Conventional chemistry is very sophisticated. Years of perfecting formulations and delivery systems have led to the paradigms we see in agriculture today. As this next level of innovation and the adoption of biological products expands, are the formulations and application methods advancing as well? For biologicals to be as effective as they can be and to be adopted on a larger scale, new delivery systems may have to be considered.
Conventional Chemistry Delivery Systems
Conventional chemistries are generally used in three ways:
- Broadcast—soil applied
- Seed treatment
Broadcast applications have traditionally been used as an effective and convenient method for growers, but precision spraying has been growing in popularity to combat resistance and to reduce the amount of chemical used. Foliar applications are used to give the plants an extra boost in the growing season. Tank mixing is well adopted to help growers save time and investment with less passes in the field.

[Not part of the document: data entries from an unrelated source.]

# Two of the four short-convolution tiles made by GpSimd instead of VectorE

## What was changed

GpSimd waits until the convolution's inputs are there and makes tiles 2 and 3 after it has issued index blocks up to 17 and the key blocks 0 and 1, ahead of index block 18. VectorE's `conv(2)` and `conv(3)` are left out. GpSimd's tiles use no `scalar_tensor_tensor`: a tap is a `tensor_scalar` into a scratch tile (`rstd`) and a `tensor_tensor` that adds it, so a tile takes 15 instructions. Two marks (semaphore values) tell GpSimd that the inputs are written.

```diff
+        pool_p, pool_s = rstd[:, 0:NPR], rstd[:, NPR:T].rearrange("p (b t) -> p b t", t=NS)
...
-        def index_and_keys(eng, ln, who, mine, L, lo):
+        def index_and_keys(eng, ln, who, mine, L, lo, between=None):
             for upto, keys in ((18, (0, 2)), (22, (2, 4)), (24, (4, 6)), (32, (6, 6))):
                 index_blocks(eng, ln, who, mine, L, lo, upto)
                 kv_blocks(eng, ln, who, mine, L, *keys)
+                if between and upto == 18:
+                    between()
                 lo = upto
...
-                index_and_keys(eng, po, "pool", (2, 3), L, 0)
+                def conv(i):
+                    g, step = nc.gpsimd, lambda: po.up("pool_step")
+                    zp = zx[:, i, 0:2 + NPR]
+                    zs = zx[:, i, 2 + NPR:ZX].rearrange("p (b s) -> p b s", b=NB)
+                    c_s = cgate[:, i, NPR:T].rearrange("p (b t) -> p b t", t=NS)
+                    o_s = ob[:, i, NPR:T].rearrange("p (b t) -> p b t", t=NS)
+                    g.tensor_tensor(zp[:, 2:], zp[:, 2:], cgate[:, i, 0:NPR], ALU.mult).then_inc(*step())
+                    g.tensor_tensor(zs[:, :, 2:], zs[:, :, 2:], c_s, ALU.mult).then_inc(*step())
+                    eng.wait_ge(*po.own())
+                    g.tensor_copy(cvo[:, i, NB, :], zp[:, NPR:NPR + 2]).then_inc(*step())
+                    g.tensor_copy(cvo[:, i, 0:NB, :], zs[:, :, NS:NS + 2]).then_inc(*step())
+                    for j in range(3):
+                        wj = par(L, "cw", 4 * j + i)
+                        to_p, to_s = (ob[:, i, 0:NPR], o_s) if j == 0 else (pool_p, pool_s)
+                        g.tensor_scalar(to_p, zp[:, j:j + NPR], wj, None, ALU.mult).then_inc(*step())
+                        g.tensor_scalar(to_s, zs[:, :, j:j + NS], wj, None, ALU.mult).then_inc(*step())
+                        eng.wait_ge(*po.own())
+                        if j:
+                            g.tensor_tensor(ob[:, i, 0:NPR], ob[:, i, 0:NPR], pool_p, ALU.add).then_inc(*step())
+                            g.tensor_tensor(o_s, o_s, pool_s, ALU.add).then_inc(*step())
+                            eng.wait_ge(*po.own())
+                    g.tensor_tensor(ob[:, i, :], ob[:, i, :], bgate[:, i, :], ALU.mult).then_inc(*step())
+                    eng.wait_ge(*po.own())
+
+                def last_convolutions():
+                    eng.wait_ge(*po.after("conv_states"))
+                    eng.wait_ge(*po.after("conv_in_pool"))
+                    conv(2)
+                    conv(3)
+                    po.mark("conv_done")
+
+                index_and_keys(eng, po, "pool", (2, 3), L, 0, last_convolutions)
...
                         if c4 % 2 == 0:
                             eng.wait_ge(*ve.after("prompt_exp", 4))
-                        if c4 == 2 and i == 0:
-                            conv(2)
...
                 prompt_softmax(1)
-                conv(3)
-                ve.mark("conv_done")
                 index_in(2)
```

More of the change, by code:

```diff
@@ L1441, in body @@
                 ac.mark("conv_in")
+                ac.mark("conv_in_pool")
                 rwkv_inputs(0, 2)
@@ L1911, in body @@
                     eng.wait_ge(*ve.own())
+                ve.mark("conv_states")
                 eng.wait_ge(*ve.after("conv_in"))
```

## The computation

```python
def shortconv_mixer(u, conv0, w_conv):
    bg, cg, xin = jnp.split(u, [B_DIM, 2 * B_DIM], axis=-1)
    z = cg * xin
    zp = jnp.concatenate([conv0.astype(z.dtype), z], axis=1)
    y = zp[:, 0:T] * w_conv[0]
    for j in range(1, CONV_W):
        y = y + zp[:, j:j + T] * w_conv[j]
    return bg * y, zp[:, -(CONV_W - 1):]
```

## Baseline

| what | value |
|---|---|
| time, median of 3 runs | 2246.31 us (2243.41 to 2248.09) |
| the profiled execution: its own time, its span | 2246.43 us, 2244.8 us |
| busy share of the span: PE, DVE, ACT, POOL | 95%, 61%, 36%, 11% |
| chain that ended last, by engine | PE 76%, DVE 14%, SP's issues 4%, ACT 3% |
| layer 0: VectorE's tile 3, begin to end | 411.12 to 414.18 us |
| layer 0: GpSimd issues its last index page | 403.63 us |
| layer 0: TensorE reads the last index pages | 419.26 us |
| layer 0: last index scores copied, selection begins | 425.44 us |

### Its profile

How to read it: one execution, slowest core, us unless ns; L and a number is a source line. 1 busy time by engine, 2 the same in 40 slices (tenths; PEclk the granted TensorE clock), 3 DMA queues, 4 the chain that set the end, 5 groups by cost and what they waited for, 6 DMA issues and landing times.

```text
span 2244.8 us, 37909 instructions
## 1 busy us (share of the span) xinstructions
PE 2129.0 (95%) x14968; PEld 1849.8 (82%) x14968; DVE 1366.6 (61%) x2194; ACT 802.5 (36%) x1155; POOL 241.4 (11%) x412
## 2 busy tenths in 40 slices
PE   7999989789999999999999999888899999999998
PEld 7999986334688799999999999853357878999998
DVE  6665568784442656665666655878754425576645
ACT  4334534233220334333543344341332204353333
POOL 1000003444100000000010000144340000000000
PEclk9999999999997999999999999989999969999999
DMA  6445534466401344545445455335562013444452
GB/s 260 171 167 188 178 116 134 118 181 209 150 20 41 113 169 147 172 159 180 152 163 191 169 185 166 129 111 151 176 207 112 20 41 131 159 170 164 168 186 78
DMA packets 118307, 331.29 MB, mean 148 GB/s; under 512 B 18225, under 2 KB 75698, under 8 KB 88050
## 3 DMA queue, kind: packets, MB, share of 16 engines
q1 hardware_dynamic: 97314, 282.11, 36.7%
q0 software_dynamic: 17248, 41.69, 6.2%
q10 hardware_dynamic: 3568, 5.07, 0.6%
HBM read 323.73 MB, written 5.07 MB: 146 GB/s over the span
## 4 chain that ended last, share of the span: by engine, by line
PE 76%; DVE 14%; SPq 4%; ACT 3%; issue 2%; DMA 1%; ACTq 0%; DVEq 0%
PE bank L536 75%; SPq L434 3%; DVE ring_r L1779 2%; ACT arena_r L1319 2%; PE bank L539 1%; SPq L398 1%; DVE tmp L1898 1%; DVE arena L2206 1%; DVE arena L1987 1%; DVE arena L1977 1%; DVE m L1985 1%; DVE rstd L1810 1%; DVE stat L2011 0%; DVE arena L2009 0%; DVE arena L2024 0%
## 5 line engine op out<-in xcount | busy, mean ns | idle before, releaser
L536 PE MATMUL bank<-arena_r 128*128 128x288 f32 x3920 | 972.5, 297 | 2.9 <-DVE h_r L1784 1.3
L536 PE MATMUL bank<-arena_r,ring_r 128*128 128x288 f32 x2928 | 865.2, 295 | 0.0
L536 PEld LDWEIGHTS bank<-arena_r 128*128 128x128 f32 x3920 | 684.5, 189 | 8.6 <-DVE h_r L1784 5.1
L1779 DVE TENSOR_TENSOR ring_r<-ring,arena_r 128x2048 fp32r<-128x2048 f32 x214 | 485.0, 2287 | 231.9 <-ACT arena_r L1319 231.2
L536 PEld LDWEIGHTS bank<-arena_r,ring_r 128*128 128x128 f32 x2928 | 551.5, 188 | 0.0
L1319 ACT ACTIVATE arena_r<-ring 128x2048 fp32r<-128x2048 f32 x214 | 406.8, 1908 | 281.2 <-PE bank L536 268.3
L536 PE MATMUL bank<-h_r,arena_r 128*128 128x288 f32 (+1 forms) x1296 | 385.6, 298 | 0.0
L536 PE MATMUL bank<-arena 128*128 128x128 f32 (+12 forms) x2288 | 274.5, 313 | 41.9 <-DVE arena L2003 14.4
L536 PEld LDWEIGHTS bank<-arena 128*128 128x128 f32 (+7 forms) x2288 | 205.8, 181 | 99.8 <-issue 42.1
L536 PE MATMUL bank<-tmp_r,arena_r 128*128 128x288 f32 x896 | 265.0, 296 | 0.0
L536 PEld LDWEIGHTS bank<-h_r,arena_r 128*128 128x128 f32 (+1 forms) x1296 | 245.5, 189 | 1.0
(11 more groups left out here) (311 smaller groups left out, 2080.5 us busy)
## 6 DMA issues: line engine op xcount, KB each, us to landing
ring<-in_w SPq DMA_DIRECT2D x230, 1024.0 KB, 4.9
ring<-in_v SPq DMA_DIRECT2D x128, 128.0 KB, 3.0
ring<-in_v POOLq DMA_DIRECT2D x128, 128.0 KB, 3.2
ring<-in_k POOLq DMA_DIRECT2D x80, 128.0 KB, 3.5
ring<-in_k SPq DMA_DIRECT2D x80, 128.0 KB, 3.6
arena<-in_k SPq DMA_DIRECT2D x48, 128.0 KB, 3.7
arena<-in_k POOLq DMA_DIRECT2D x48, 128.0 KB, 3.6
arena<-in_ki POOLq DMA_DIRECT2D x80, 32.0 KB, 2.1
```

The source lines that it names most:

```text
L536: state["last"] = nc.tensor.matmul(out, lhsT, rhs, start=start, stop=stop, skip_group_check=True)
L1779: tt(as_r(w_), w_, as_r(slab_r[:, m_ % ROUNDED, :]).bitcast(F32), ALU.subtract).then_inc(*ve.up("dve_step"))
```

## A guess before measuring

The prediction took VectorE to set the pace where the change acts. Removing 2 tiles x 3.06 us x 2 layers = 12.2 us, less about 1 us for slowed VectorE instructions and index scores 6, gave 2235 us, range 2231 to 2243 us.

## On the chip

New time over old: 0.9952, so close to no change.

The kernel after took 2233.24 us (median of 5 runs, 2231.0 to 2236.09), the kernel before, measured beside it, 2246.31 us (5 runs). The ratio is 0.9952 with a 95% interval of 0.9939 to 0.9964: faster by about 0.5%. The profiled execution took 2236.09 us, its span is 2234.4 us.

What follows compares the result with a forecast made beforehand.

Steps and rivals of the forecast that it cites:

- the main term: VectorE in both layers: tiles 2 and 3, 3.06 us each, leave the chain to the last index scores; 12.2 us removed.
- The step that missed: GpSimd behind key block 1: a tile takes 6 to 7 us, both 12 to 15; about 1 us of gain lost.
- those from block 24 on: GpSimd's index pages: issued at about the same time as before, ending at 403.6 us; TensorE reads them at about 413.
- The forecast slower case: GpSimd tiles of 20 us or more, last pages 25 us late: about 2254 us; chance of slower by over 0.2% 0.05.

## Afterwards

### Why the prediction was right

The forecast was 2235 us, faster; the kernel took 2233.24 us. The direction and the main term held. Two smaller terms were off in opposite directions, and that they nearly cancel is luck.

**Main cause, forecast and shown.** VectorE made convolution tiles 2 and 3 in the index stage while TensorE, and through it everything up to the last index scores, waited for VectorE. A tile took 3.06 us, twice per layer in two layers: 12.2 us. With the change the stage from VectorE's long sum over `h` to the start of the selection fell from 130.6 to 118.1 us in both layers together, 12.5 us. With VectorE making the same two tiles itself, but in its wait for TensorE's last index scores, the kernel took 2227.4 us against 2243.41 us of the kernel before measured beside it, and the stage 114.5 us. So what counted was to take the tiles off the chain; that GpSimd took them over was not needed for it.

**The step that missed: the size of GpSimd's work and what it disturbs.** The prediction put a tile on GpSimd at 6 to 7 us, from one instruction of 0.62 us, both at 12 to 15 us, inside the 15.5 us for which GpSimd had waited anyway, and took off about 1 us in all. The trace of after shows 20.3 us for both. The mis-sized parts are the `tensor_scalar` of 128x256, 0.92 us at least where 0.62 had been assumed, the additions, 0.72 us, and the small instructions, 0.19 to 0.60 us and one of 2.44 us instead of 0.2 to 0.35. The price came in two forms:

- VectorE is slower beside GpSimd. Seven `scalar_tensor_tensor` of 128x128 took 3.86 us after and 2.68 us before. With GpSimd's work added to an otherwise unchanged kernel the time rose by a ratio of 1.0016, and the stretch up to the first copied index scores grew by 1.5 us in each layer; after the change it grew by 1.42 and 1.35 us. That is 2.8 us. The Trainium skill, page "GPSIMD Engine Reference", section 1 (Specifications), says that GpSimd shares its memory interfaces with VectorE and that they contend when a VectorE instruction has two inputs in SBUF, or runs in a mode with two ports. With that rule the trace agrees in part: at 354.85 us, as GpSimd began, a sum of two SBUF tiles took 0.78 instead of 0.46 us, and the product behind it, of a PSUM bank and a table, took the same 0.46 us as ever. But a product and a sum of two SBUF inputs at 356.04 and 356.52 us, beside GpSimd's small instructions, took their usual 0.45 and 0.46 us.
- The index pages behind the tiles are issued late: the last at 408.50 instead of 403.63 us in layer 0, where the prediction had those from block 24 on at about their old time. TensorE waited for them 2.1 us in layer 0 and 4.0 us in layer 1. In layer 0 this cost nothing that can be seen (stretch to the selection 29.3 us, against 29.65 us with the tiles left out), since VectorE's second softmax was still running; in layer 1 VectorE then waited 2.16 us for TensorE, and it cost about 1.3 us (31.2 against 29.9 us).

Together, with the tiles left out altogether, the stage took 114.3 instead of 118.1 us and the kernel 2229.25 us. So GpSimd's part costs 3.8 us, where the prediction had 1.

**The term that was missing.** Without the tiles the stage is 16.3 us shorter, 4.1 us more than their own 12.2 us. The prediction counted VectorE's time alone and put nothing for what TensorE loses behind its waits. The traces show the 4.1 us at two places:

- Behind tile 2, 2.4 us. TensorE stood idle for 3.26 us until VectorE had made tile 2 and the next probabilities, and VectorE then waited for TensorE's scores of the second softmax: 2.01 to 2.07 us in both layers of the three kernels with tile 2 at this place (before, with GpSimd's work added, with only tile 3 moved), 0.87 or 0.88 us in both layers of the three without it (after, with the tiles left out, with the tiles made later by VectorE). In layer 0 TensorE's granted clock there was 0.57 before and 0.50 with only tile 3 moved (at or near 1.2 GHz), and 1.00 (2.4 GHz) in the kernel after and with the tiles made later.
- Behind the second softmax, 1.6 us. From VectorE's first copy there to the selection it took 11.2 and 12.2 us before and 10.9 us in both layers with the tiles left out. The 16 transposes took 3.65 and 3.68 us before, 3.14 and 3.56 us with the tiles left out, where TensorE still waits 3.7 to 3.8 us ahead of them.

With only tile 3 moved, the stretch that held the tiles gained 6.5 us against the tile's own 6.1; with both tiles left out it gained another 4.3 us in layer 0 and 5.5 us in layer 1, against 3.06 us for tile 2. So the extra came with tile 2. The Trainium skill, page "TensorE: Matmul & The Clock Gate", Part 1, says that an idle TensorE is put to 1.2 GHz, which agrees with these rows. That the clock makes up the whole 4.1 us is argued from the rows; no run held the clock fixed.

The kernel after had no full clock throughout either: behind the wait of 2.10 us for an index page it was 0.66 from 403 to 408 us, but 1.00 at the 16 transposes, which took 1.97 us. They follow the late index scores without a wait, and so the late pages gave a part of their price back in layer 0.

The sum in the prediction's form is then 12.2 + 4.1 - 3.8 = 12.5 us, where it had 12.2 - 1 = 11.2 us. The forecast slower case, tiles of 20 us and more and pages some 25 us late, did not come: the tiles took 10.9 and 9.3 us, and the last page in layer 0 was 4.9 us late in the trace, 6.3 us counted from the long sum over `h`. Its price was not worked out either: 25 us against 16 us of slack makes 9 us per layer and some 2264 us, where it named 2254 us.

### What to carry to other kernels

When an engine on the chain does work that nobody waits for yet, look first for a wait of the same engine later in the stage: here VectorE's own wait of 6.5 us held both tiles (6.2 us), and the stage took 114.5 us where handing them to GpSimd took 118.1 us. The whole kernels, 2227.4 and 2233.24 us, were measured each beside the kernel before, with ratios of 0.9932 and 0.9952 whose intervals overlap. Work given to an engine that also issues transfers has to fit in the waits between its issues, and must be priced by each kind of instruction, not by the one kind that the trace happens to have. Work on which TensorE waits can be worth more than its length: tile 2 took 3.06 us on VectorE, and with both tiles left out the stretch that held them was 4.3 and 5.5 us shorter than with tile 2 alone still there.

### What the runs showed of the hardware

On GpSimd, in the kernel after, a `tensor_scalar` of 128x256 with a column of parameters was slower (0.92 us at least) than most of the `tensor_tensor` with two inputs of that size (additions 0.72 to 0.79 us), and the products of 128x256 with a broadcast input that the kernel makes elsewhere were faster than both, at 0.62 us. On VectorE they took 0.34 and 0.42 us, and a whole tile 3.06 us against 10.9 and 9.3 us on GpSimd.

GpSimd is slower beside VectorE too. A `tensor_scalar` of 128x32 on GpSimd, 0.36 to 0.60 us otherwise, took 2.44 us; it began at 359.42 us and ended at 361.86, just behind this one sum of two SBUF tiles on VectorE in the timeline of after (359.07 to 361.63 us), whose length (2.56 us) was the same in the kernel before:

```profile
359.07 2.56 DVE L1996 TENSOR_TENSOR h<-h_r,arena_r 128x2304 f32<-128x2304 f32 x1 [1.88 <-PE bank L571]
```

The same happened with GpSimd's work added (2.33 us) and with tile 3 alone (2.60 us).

Of more than 250 biologicals in seven categories, the application methods ranged from 42% seed applied, 36% soil applied and 23% foliar applied.
Opportunities in seed treatments have been plentiful and will continue to be as this application method is explored further for biologicals.
The challenge with both broadcast and foliar applied methods going forward are the consumer and health concerns, which is why seed treatment has continued to grow in popularity over the years. But, the challenge with seed treatments is the limited space on the physical seed. Layers can be added, but at some point, there’s a threshold that no other technology can be applied to seeds. There are some organizations conducting research to transform seed treatment and to allow more applications.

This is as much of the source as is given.